THE HAGUE, Netherlands, Dec. 23 (UPI) -- With the company expecting improved efficiency after merging with BG Group, Royal Dutch Shell said it plans to cut spending for next year more than expected.
Shell published a prospectus and circular related to its $7 billion tie-up with BG Group, one of the largest mergers of its kind since Exxon and Mobil joined in the 1990s.
"The combination with BG is a strong platform to refocus the company, to create a simpler and more competitive Shell," Shell Chief Executive Ben van Beurden said in a statement. "At the same time, Shell is pulling multiple levers to manage through the current oil price downturn."
Crude oil prices are trading at or near low levels not seen in a decade. Shell said the merger would result in staffing redundancies next year, which would lead to a reduction of around 2,800 jobs across its global footprint.

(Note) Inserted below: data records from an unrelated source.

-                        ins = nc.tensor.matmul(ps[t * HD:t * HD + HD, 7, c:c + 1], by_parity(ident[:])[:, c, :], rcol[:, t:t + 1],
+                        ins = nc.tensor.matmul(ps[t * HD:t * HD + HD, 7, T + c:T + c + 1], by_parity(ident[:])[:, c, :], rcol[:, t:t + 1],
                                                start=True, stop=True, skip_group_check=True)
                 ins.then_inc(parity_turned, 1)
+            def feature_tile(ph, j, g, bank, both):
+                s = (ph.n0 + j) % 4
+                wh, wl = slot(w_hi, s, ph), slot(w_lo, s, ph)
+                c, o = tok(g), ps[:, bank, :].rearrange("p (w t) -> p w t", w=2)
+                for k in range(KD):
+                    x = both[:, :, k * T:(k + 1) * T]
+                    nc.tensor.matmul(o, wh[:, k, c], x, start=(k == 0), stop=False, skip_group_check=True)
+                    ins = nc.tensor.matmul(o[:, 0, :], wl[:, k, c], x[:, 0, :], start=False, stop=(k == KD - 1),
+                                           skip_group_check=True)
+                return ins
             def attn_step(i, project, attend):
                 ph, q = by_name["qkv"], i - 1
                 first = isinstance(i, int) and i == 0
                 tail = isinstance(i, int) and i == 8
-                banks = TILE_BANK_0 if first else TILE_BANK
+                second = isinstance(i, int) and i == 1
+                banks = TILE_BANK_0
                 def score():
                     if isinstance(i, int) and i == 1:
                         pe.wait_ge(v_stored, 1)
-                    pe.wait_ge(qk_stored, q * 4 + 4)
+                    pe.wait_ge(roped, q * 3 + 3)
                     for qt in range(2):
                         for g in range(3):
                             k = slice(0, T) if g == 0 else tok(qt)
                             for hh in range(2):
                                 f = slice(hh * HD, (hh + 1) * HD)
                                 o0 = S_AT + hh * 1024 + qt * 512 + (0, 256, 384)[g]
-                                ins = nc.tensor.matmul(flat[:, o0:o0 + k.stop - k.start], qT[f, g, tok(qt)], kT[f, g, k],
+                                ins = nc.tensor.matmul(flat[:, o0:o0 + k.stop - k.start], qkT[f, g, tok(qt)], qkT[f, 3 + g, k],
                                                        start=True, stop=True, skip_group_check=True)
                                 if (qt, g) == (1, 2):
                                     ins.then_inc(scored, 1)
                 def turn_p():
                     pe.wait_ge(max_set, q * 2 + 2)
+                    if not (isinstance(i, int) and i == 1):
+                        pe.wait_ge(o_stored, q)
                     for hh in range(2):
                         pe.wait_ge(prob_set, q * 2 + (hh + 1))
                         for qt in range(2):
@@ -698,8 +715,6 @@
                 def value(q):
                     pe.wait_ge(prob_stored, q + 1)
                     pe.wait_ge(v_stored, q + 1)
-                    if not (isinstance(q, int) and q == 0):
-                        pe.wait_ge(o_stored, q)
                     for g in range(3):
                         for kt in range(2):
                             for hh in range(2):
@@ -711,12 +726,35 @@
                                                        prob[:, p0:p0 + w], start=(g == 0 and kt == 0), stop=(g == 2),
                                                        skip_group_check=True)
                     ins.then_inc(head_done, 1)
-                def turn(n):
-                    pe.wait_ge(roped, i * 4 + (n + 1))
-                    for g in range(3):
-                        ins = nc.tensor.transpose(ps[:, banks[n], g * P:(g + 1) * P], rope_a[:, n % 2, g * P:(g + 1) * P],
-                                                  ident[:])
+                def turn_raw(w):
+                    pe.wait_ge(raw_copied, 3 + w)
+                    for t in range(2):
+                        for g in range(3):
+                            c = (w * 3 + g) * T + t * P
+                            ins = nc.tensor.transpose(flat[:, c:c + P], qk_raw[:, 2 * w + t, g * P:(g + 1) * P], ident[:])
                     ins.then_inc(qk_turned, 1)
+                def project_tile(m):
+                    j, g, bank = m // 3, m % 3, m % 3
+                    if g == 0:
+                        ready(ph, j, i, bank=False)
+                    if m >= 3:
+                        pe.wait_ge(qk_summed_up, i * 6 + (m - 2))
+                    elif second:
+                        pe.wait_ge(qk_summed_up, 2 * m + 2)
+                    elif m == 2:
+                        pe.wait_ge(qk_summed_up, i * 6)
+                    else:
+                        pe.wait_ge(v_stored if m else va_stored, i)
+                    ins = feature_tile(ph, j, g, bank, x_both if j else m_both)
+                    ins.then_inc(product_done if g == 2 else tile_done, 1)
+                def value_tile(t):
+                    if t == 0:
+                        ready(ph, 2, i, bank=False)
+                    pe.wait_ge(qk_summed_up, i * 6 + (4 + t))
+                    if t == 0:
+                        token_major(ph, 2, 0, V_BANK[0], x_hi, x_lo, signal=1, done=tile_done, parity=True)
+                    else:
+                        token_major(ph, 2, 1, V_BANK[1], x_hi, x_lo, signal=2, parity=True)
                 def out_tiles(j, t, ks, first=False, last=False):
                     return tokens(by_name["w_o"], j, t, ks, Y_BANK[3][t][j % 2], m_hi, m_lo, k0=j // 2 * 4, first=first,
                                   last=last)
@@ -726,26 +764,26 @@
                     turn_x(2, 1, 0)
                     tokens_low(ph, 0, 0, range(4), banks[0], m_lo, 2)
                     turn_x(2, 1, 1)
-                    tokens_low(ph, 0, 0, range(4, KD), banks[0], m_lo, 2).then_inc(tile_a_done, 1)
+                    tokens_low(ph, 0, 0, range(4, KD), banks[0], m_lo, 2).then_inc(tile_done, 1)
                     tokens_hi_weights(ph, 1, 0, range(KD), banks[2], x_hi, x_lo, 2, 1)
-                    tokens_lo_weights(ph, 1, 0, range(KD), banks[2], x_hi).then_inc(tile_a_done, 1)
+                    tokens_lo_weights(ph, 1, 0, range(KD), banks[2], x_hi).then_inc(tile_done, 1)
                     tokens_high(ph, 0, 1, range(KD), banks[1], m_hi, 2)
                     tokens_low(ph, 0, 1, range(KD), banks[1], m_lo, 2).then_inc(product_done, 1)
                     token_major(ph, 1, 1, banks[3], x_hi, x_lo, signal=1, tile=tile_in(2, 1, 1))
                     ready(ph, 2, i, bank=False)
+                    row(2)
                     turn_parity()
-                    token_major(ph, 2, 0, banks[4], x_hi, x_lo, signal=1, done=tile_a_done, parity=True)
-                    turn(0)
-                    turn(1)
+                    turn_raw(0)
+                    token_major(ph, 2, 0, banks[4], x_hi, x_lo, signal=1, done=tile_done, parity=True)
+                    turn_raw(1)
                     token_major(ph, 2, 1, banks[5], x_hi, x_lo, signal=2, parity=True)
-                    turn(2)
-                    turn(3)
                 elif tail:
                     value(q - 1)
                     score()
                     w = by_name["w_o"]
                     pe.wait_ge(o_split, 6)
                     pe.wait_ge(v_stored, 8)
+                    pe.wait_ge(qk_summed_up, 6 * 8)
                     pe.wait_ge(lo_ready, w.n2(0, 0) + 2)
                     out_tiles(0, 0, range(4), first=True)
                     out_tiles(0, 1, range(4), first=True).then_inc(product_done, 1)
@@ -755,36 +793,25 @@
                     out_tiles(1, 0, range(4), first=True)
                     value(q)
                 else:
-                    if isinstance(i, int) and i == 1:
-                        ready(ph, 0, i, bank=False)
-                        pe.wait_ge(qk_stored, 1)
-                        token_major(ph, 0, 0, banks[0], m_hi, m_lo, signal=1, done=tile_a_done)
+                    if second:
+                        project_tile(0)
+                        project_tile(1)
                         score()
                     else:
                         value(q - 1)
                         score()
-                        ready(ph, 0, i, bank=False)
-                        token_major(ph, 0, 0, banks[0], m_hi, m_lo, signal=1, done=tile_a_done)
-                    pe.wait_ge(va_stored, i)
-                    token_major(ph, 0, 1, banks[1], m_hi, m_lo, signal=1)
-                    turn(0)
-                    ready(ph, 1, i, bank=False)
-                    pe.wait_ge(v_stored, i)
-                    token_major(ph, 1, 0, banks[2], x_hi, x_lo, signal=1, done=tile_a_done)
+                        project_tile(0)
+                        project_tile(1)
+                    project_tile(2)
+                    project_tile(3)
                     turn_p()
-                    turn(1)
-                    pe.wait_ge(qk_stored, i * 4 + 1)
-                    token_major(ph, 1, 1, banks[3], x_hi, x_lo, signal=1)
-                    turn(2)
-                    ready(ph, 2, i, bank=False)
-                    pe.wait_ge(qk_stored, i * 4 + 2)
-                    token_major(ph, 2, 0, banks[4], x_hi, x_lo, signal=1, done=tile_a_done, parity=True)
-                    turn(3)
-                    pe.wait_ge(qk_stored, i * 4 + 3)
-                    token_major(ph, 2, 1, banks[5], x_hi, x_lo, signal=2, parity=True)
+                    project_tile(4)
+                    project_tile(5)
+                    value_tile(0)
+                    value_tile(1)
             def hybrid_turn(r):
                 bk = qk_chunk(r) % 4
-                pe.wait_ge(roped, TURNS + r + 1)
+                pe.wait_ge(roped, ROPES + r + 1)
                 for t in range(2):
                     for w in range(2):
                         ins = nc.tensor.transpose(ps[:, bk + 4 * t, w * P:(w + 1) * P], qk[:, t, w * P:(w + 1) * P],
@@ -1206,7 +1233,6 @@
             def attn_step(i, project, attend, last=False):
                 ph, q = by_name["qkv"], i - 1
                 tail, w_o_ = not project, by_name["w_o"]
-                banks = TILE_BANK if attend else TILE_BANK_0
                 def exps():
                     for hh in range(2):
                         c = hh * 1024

For the combined group, Shell in its prospectus said capital investments for next year would be around $33 billion, $2 billion, or 5.7 percent, lower than previously forecast.

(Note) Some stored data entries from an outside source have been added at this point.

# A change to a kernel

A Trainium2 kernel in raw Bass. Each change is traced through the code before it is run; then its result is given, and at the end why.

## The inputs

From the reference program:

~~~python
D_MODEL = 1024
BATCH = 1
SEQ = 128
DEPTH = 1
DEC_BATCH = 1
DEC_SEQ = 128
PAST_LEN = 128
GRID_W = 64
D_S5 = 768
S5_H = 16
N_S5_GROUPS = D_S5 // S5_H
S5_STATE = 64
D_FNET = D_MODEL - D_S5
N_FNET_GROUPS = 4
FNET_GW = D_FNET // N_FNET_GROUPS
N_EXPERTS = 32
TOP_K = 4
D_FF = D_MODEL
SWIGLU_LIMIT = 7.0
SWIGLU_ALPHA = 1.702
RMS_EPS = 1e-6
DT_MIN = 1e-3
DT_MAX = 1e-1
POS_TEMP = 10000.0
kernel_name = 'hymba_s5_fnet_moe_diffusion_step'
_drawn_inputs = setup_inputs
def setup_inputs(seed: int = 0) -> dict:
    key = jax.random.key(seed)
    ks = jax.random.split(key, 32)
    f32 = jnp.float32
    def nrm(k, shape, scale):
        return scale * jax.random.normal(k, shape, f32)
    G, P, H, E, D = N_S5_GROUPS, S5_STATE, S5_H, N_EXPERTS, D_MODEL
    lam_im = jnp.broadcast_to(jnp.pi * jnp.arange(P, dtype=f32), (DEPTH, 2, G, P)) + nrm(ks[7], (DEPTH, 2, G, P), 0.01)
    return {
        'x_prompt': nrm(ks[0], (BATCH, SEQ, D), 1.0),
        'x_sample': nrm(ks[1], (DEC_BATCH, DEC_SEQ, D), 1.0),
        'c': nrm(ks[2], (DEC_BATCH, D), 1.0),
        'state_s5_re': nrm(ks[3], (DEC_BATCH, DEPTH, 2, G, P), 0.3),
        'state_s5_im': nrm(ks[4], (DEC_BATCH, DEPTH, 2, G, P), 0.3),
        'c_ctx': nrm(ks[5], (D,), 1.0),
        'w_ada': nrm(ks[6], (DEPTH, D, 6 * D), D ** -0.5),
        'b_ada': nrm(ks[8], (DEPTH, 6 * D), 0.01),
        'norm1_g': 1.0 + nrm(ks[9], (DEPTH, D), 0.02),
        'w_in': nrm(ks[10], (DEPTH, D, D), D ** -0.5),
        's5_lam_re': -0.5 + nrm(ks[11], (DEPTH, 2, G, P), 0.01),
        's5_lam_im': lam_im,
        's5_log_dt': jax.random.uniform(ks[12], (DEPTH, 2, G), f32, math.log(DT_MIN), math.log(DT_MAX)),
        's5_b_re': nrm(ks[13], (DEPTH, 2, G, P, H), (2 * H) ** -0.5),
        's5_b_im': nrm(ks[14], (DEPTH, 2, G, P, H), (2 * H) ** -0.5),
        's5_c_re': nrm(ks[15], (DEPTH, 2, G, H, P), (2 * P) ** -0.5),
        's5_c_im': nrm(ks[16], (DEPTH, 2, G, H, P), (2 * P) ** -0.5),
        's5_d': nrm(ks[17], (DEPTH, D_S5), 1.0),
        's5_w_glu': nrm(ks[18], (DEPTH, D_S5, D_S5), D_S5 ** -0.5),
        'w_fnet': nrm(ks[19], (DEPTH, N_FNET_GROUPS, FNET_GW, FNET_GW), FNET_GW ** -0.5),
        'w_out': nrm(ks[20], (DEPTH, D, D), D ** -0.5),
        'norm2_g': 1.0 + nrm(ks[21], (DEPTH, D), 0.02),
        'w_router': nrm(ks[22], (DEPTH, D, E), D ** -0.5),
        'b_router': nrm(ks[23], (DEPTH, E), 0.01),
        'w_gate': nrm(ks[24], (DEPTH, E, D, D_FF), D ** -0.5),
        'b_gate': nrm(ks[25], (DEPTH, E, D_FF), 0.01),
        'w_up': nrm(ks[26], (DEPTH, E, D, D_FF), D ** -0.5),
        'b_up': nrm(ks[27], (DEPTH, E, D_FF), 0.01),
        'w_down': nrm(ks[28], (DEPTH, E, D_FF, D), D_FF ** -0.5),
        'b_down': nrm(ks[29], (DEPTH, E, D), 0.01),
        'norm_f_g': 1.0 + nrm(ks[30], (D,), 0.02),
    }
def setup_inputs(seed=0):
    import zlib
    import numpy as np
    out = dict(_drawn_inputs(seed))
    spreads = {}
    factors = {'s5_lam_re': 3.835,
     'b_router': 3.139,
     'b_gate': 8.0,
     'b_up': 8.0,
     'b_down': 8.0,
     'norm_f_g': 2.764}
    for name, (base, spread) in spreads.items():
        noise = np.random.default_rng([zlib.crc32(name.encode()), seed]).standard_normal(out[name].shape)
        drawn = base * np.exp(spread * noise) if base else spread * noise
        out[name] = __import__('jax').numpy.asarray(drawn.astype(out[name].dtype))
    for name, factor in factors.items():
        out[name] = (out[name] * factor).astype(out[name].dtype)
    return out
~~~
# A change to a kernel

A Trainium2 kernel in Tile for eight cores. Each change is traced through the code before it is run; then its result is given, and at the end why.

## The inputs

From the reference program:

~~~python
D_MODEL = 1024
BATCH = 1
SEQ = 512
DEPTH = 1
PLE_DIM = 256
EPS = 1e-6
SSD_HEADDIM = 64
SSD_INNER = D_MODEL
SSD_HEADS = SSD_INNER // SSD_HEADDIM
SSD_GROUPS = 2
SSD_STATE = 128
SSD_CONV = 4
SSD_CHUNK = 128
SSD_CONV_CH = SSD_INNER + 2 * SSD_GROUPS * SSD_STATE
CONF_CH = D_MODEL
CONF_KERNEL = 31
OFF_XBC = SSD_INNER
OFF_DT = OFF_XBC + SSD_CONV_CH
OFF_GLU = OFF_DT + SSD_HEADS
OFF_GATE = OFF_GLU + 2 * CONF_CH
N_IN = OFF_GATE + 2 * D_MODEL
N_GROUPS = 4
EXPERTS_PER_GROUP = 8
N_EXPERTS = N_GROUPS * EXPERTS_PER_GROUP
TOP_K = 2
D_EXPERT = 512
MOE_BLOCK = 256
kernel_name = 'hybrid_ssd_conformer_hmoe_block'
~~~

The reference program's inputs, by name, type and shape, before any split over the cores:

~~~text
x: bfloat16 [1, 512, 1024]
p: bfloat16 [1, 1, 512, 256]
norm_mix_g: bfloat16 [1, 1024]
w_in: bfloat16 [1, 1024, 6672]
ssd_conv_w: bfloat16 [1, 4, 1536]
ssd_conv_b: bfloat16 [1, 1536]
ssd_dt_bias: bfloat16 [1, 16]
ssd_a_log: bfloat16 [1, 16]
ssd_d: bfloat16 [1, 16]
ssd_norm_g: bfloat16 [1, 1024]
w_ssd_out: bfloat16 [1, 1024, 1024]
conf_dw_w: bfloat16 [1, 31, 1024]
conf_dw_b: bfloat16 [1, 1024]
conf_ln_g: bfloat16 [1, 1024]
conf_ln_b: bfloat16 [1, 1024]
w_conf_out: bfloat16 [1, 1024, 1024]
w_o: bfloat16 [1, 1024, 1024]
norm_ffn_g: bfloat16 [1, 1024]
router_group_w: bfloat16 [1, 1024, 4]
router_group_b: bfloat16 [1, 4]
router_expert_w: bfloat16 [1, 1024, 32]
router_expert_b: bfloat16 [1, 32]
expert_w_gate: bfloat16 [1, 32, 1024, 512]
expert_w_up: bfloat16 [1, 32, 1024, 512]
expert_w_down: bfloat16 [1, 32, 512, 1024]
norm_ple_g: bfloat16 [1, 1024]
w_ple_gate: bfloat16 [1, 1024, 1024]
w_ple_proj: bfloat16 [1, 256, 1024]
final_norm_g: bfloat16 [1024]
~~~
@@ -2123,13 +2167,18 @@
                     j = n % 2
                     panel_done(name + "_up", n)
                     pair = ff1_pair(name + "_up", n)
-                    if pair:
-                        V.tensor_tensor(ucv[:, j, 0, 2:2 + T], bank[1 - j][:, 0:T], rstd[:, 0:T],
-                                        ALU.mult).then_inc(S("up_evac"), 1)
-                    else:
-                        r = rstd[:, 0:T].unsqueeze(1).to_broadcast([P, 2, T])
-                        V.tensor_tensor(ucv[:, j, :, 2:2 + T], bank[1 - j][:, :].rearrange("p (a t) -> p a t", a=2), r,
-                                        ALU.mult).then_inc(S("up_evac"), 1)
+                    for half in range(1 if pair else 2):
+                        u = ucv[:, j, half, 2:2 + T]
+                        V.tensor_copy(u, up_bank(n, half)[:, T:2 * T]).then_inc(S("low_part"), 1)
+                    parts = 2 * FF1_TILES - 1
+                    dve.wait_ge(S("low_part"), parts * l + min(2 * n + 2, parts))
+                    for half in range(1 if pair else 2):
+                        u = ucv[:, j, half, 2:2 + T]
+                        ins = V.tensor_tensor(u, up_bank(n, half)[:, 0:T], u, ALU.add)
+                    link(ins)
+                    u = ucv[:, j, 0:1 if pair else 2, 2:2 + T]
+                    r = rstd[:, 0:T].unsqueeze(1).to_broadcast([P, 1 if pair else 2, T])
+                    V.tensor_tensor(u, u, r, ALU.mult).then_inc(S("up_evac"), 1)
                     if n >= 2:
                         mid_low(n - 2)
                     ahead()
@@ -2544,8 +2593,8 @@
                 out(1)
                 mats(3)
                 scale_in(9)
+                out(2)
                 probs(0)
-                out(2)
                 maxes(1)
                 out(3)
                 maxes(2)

When reporting financial results earlier this year, both companies said the weakness in energy markets should last at least through the middle of 2016. Shell said it would be at or near the break-even point after the merger if Brent crude oil is priced near $60 for next year, about 62 percent higher than the current level.

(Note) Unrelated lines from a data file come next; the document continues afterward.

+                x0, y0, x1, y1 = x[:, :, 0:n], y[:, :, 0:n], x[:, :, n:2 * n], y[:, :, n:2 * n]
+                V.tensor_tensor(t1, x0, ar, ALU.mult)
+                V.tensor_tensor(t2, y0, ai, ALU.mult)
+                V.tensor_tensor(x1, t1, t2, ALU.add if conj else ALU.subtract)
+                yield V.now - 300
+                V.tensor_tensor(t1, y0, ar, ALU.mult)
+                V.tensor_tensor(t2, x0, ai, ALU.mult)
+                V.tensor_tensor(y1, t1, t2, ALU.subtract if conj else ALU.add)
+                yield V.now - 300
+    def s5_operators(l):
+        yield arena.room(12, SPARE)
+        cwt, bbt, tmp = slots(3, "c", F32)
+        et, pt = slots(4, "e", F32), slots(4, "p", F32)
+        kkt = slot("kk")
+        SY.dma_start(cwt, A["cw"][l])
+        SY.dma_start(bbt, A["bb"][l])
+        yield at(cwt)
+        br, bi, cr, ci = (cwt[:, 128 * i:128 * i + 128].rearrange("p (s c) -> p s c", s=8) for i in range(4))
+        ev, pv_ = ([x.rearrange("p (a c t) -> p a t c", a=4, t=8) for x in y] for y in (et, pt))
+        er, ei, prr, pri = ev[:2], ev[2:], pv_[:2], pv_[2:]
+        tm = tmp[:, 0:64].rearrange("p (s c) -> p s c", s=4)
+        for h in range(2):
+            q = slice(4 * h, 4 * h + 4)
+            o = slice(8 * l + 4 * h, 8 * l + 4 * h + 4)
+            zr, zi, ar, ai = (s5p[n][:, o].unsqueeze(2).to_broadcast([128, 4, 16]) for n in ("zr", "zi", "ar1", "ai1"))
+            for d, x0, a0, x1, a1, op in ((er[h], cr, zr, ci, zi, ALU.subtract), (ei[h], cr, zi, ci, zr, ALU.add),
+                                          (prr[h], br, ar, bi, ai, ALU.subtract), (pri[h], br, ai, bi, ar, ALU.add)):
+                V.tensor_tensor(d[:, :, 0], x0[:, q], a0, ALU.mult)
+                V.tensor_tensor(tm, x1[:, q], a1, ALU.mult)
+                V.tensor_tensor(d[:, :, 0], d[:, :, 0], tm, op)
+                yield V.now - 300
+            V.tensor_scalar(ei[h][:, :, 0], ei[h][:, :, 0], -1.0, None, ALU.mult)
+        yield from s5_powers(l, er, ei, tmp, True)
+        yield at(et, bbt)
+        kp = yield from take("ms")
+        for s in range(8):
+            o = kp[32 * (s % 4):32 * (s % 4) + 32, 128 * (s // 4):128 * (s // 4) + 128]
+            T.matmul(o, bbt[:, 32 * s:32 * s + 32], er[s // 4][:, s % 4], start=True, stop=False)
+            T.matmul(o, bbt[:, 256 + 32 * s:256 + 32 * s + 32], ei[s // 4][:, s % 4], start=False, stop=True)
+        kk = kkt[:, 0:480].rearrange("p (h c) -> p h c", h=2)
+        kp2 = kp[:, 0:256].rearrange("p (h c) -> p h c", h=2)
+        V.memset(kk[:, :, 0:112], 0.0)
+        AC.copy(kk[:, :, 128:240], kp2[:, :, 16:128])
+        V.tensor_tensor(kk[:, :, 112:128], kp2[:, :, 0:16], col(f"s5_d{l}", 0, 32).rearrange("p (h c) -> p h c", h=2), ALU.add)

Shell through the deal takes a strong position in the liquefied natural gas sector, a sector less dependent on the geopolitical constraints in the midstream, or transit, part of energy. Economic and political disputes between Russia and Ukraine, for example, pose threats to European energy security.
"The combination with BG represents a tremendous opportunity to create value for both sets of shareholders, particularly in deep water and LNG," van Beurden said. "The combination with BG is a strong platform to refocus the company, to create a simpler and more competitive Shell."
Shareholders from both companies meet at the end of January to consider the merger.